Here are a couple of screenshots from the new Services page (which I have to say I am very happy with):
Step 3: Add your contributors.
This is one part of Wix l10n that is definitely not in its favor. In order to add your translators as contributors, you need to give them admin permissions. This gives them pretty much the same permissions as you, so they are able to edit anything on your website. I would really only recommend this if you fully trust your translators, and, thankfully, you can toggle off the publishing permissions so that you can at least review their work before it is out there for the world to see.
If you don’t do this, your only other option is to copy and paste all the text from your website (since there’s no “export content” function… so that’s a pain) and put it in a file to send to your translator. I’d suggest finding a translator you trust with admin permissions so you can avoid that headache.
Step 4: Get translating.
You literally double-click, and it gives you the option to translate.
This is a really nice feature because it allows you to see exactly how the translation will look on the site and if you need to change font or sizing.

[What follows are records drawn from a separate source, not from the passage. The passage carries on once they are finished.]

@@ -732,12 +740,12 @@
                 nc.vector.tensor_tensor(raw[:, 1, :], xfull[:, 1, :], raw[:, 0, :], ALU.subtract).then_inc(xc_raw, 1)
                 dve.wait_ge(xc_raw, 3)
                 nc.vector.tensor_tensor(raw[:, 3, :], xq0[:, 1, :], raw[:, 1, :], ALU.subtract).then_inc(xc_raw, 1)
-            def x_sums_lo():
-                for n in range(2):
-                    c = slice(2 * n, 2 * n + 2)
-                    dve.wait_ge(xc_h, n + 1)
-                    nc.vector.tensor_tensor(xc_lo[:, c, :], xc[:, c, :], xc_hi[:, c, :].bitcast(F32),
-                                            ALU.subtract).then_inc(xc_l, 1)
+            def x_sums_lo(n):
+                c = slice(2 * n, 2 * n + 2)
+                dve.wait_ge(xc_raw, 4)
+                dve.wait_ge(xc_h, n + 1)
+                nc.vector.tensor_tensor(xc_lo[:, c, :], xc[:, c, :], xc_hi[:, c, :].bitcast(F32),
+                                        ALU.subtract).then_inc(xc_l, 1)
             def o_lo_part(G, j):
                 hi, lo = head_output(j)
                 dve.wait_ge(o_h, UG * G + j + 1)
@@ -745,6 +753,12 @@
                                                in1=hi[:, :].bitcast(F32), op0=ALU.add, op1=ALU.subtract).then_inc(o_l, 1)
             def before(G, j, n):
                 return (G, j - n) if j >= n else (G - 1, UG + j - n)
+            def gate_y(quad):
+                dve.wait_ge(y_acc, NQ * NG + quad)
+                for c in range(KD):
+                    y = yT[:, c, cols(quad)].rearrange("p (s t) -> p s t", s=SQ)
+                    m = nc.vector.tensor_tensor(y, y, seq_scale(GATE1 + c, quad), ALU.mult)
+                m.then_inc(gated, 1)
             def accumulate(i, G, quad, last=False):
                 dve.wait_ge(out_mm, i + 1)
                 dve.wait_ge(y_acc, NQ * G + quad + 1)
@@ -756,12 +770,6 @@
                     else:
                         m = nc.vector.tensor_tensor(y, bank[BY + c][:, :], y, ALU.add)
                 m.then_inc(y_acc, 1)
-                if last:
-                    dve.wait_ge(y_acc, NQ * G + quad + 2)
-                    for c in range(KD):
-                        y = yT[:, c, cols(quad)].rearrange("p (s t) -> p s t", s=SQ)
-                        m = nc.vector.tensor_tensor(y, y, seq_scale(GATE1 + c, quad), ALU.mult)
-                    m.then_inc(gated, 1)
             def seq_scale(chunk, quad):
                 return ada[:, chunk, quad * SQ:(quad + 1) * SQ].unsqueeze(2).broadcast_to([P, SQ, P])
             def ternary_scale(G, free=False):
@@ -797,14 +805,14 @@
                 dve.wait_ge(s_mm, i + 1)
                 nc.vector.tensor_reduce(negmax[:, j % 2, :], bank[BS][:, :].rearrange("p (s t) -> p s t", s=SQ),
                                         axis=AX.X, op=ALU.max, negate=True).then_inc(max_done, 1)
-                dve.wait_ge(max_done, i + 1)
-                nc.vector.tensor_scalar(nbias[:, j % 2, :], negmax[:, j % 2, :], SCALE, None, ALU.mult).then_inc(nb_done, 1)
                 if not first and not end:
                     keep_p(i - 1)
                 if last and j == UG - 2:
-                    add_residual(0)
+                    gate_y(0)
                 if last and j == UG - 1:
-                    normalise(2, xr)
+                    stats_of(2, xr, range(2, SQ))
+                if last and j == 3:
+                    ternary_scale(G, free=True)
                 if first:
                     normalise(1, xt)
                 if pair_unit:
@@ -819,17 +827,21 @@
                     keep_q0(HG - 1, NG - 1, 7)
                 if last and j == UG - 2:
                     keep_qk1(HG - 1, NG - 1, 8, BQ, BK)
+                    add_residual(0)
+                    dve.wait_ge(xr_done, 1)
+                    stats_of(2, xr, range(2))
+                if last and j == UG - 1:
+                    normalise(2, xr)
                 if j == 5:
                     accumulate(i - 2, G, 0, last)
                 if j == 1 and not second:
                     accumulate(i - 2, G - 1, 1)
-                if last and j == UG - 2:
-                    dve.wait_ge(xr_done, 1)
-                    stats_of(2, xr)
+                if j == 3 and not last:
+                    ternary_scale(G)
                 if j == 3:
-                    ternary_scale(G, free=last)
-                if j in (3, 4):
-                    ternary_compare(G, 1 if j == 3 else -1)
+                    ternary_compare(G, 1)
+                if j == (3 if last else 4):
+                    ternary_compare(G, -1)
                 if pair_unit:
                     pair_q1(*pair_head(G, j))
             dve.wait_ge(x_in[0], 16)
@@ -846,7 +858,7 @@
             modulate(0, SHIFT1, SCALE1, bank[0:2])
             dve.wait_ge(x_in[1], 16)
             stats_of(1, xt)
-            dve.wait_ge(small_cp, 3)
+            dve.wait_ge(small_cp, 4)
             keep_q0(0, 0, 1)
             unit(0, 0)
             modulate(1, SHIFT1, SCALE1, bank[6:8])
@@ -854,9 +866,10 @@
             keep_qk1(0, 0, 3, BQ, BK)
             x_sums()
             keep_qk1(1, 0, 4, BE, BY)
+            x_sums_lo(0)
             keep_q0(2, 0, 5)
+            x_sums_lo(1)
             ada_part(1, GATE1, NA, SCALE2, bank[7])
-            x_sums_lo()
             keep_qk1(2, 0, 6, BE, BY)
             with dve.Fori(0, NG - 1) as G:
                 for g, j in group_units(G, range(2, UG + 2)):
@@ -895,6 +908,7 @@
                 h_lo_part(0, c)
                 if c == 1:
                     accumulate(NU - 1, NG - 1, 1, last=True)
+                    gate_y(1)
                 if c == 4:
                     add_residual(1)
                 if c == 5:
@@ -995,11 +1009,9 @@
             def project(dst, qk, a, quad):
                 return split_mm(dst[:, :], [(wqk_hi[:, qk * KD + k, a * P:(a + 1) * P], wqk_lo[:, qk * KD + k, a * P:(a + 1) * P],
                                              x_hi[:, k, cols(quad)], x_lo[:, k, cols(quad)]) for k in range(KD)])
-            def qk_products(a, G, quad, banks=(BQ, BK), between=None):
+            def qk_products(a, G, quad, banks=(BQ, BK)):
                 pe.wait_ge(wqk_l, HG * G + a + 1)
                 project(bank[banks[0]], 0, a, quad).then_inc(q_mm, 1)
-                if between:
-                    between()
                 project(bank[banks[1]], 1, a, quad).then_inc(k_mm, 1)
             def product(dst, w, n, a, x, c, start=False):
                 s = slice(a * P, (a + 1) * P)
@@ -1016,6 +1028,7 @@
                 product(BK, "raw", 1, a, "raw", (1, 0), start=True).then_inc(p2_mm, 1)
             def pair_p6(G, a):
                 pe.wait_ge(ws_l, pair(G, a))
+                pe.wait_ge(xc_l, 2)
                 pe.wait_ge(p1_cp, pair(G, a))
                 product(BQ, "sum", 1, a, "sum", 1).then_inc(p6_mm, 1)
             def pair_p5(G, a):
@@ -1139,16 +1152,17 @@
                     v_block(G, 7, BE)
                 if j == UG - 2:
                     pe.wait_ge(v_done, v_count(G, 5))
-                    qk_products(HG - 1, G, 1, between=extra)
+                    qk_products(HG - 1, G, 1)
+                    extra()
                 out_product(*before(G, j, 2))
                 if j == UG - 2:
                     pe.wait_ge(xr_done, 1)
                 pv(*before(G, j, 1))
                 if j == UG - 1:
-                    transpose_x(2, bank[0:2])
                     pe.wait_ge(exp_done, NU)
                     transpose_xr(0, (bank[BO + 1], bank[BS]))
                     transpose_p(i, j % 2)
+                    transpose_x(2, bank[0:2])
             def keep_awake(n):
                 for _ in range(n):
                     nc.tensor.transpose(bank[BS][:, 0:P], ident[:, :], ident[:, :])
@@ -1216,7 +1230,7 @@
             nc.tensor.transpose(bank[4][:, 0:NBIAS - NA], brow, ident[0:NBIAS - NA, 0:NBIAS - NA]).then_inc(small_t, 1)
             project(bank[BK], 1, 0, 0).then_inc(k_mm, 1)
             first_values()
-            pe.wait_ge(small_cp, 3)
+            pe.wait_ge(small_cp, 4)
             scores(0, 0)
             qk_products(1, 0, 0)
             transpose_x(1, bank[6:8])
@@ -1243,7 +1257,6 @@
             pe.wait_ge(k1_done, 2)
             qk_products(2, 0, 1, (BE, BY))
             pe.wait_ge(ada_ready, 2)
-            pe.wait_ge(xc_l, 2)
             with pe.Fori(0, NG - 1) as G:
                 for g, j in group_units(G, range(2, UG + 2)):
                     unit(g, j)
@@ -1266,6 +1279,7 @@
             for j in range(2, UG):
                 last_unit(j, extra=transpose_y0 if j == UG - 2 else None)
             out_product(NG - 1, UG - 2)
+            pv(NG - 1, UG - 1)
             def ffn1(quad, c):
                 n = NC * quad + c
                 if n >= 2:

Keep in mind that if you change the font size or style in the menu or on a button, it will change it for all languages (also a bummer). Finding a font that worked for all of our languages (English, Spanish, French, Italian, Greek, Russian, and Chinese) was definitely a challenge. The most acceptable one that fit the website’s aesthetic was Dancing Script, but it definitely defaults to some other font for non-Latin languages that is less than ideal but at least acceptable (please excuse our non-Latin languages… these are machine translations and only used for the purpose of this project):
Step 5: Editing, proofreading, and QA
As I mentioned in Step 3, if you don’t give your translators publishing permissions, you can check to see how everything looks before the translations are visible to the public. Make sure you check to make sure that nothing is truncated and it all looks nice and tidy before publishing.
Truncation is super easy to fix, since you can just drag the button edges to make the translation fit:
Step 6: Make visible and publish!
When you’re sure your translations look the way you want and you’re ready for the world to see that language on the site, go ahead and make the language visible in the Multilingual Dashboard from Step 1. Go to your site to preview it and see how your new clientele will see the site in their language!
So… Is it worth the hassle?
There is a bit of hassle involved with localizing a Wix website, and, to answer this question, it really depends on how complex the website is. Because my photography website is so simple with just six pages, localizing it was not an impossible undertaking. I also didn’t use a ton of apps and widgets to begin with, so our workarounds didn’t take us days to complete. Also, there is really no way to change the coding because Wix is so protective of their beautiful graphics (which is understandable, to an extent), so you can’t even fix the untranslatable aspects through the back end if you are familiar with coding. Everything you change will mostly have to be done from the front end because the “Developer Tools” are kind of useless.
If you are planning on making a website and want all that beautiful Wix Code (JavaScript) built into it without having to create all that on your own, it’s a great website platform and allows you a lot of freedom, and, if you go into your website creation with l10n already in mind, it will be much easier for you to localize the site in the long run. BUT, if you have a complicated website with lots of apps and widgets you’re not willing to get rid of, you’ll have to decide if you want a Wix website or a localized website; you probably won’t be able to have it both ways.